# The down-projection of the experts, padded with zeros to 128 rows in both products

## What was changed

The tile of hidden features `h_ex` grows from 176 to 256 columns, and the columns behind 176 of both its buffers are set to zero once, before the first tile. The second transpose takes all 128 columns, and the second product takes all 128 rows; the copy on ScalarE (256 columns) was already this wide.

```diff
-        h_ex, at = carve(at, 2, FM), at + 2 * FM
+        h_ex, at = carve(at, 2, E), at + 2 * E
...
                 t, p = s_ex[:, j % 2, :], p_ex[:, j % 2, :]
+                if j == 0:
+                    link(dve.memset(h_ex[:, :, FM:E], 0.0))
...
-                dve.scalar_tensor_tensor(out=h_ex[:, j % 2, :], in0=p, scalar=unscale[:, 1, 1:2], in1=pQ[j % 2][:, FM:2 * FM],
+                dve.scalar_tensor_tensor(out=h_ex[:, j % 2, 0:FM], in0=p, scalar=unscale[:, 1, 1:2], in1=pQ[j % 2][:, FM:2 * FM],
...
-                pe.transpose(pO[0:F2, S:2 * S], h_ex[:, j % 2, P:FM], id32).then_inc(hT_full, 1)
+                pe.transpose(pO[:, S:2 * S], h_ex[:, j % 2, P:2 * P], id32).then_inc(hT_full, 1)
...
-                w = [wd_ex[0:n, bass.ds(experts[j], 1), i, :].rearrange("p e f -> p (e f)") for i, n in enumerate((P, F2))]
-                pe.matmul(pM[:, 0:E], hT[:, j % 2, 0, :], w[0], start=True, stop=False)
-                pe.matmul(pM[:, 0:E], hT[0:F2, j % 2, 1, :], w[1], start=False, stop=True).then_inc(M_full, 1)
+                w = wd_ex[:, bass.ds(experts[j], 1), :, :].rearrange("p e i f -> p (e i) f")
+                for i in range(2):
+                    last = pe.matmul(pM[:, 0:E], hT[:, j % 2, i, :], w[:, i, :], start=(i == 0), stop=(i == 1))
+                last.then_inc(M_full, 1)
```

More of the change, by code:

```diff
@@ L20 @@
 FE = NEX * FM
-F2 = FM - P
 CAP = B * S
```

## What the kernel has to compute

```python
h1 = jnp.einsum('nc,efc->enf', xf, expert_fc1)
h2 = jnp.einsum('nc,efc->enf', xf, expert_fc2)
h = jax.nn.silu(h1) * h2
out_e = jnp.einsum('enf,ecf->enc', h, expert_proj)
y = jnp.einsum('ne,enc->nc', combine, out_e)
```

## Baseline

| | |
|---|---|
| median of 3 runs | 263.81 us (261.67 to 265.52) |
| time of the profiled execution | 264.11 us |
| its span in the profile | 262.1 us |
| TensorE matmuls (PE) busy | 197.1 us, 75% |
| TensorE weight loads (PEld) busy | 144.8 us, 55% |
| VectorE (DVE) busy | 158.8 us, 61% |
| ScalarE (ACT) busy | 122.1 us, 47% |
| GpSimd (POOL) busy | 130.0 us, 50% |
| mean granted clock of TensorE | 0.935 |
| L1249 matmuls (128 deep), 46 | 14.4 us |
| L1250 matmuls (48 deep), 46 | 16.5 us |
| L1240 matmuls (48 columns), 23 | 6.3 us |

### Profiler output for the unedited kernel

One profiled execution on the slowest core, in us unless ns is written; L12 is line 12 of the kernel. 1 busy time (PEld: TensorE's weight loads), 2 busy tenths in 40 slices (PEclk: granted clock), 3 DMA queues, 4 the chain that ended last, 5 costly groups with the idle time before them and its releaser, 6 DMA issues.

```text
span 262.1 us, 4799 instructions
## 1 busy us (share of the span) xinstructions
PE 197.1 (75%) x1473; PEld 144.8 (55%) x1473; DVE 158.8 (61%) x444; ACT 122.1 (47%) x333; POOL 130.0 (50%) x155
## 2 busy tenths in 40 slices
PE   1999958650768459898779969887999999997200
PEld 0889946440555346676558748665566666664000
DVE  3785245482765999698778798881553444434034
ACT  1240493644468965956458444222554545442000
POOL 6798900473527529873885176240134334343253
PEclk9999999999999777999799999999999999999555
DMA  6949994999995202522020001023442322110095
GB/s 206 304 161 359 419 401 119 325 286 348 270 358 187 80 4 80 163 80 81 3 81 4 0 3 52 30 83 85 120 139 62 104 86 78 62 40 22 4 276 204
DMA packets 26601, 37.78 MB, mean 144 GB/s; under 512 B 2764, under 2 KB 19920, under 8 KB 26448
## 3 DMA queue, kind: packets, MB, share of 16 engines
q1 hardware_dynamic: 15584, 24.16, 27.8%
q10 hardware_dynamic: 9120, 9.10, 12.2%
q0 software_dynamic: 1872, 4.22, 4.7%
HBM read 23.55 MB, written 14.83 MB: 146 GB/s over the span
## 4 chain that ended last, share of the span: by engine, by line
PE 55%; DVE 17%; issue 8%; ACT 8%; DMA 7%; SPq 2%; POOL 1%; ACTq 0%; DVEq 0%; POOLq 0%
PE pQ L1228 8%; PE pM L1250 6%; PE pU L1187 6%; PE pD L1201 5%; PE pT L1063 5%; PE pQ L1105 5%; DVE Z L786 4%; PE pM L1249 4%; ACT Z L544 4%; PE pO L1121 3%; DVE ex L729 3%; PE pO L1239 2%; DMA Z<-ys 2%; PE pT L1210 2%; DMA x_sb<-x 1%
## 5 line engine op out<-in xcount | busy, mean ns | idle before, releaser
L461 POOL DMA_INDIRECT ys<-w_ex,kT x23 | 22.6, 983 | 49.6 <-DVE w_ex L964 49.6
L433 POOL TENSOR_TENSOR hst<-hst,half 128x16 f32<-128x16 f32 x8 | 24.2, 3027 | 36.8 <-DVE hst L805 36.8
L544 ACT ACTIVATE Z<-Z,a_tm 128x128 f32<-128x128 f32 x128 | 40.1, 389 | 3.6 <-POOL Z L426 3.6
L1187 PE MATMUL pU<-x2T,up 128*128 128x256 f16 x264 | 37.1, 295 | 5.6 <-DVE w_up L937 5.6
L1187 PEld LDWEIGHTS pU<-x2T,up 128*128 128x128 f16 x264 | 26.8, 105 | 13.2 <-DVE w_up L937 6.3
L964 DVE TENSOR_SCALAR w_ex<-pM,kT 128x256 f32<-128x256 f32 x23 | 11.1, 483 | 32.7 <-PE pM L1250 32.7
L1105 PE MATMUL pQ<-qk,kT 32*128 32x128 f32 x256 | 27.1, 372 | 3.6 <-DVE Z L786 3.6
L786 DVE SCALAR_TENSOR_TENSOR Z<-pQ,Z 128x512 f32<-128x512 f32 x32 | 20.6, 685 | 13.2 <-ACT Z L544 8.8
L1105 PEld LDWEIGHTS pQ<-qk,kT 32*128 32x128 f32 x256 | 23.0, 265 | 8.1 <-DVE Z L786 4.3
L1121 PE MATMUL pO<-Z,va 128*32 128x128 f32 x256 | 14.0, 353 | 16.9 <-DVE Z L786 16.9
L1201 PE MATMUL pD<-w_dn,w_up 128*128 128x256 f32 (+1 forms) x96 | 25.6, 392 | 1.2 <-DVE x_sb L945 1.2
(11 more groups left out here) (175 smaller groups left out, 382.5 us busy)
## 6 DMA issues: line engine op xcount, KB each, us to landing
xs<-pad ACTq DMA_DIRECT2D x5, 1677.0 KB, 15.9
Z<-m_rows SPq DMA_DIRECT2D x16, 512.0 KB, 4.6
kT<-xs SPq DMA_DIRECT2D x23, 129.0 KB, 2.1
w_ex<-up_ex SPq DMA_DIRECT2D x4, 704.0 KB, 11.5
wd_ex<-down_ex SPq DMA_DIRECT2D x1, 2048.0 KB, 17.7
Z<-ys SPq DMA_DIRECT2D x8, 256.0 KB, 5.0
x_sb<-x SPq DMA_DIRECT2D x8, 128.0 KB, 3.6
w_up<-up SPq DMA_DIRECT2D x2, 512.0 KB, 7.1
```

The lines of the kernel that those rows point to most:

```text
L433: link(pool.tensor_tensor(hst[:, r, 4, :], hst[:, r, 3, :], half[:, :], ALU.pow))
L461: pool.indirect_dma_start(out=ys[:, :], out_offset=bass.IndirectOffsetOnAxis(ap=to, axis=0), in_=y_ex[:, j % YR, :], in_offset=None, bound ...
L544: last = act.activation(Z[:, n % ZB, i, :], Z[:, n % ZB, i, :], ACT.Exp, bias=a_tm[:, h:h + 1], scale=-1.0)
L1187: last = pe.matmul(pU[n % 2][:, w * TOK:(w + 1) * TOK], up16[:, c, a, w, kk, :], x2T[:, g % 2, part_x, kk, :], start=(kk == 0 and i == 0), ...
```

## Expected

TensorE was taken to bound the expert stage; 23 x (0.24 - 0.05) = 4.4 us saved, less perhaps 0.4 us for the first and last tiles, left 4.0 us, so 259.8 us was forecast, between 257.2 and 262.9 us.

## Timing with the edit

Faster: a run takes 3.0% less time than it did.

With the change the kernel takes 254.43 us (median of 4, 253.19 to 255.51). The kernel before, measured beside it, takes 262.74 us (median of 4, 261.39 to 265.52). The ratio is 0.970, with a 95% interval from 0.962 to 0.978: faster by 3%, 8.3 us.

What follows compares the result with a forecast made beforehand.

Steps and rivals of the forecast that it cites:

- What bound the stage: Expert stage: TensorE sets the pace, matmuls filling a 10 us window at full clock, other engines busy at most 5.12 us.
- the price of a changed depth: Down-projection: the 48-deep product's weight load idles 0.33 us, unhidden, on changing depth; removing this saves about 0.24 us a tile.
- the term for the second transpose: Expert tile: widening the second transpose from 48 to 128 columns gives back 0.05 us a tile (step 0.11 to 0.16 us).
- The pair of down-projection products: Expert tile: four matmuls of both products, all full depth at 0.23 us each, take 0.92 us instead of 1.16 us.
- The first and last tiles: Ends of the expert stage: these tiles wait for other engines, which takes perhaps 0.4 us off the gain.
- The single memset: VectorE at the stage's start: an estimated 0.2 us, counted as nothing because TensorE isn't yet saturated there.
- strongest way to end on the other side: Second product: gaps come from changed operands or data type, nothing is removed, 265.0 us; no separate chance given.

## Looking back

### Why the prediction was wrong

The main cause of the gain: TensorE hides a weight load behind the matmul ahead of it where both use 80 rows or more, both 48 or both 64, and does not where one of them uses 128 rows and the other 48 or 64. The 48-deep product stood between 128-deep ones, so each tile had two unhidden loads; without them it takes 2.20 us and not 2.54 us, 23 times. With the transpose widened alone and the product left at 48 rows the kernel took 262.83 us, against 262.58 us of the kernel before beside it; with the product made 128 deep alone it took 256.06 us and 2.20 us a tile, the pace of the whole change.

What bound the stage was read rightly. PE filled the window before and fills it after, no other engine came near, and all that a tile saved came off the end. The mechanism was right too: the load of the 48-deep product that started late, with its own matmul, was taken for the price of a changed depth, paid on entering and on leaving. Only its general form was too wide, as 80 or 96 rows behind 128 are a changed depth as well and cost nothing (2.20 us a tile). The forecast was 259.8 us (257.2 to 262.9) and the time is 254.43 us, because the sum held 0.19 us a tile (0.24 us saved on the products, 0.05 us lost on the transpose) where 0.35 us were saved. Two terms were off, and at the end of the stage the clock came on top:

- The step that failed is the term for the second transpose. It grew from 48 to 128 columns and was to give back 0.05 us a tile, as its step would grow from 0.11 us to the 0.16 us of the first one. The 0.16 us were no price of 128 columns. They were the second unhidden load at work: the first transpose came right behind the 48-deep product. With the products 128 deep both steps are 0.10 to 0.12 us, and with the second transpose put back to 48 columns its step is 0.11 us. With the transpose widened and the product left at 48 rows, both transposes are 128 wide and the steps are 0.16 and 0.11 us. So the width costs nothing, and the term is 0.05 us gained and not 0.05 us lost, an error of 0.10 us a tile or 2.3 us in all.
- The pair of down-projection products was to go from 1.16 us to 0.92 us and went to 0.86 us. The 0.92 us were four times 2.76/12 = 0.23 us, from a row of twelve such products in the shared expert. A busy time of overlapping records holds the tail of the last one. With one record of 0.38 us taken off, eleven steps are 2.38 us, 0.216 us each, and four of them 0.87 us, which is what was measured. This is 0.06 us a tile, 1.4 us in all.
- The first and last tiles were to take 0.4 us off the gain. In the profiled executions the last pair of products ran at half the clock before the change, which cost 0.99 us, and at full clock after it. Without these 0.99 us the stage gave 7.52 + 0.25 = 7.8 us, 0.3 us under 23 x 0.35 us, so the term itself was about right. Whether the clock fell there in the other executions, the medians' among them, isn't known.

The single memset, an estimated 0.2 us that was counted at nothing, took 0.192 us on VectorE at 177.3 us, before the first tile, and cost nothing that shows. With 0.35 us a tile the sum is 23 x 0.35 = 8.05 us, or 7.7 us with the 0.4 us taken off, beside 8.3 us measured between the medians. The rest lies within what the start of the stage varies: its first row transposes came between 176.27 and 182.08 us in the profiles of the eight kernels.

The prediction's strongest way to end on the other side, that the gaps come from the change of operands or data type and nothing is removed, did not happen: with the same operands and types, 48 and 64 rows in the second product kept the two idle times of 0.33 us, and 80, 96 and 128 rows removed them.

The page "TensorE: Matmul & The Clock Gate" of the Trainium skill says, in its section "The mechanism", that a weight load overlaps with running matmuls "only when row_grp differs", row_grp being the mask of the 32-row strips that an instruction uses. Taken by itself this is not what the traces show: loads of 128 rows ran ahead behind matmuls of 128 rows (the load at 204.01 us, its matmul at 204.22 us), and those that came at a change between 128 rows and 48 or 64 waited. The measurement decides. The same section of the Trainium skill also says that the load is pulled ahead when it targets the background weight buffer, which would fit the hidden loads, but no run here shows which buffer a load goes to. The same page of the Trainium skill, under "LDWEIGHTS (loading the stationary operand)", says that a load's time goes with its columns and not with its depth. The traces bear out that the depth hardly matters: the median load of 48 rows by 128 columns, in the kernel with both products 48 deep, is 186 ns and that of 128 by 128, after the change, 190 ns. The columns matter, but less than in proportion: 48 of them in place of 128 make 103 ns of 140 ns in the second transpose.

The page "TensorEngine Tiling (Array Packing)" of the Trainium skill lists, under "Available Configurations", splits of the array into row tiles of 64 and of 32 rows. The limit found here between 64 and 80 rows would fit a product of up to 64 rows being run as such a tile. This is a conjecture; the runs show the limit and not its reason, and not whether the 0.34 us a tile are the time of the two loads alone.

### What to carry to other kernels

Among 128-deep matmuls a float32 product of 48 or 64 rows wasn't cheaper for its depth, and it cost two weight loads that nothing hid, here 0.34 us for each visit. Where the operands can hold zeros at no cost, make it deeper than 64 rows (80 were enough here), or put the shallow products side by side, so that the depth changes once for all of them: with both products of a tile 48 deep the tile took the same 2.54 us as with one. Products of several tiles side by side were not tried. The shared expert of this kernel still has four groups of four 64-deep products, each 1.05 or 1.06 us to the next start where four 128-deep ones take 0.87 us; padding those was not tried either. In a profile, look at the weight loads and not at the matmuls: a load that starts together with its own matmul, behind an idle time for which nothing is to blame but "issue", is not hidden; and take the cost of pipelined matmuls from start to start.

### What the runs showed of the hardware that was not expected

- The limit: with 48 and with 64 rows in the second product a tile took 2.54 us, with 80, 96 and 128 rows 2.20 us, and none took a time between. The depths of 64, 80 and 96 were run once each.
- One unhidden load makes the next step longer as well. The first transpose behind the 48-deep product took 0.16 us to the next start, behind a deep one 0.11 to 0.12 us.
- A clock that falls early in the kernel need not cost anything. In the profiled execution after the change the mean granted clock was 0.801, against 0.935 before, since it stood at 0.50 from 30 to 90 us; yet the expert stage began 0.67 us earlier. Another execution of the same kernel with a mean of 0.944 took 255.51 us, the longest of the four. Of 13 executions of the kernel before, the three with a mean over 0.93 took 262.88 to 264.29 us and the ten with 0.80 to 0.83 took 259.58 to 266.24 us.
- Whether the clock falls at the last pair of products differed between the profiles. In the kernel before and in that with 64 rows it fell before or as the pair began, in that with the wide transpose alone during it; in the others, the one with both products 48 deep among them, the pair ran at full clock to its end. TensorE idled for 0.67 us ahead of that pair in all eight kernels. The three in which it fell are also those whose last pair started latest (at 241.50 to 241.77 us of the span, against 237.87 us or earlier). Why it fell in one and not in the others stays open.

⁂

WHAT IS EXPECTED
The lines to return begin at the first line of the records and end at the line holding "## What was changed"; please return them exactly, including both, and nothing beyond.

WRITTEN RESPONSE
# The down-projection of the experts, padded with zeros to 128 rows in both products

## What was changed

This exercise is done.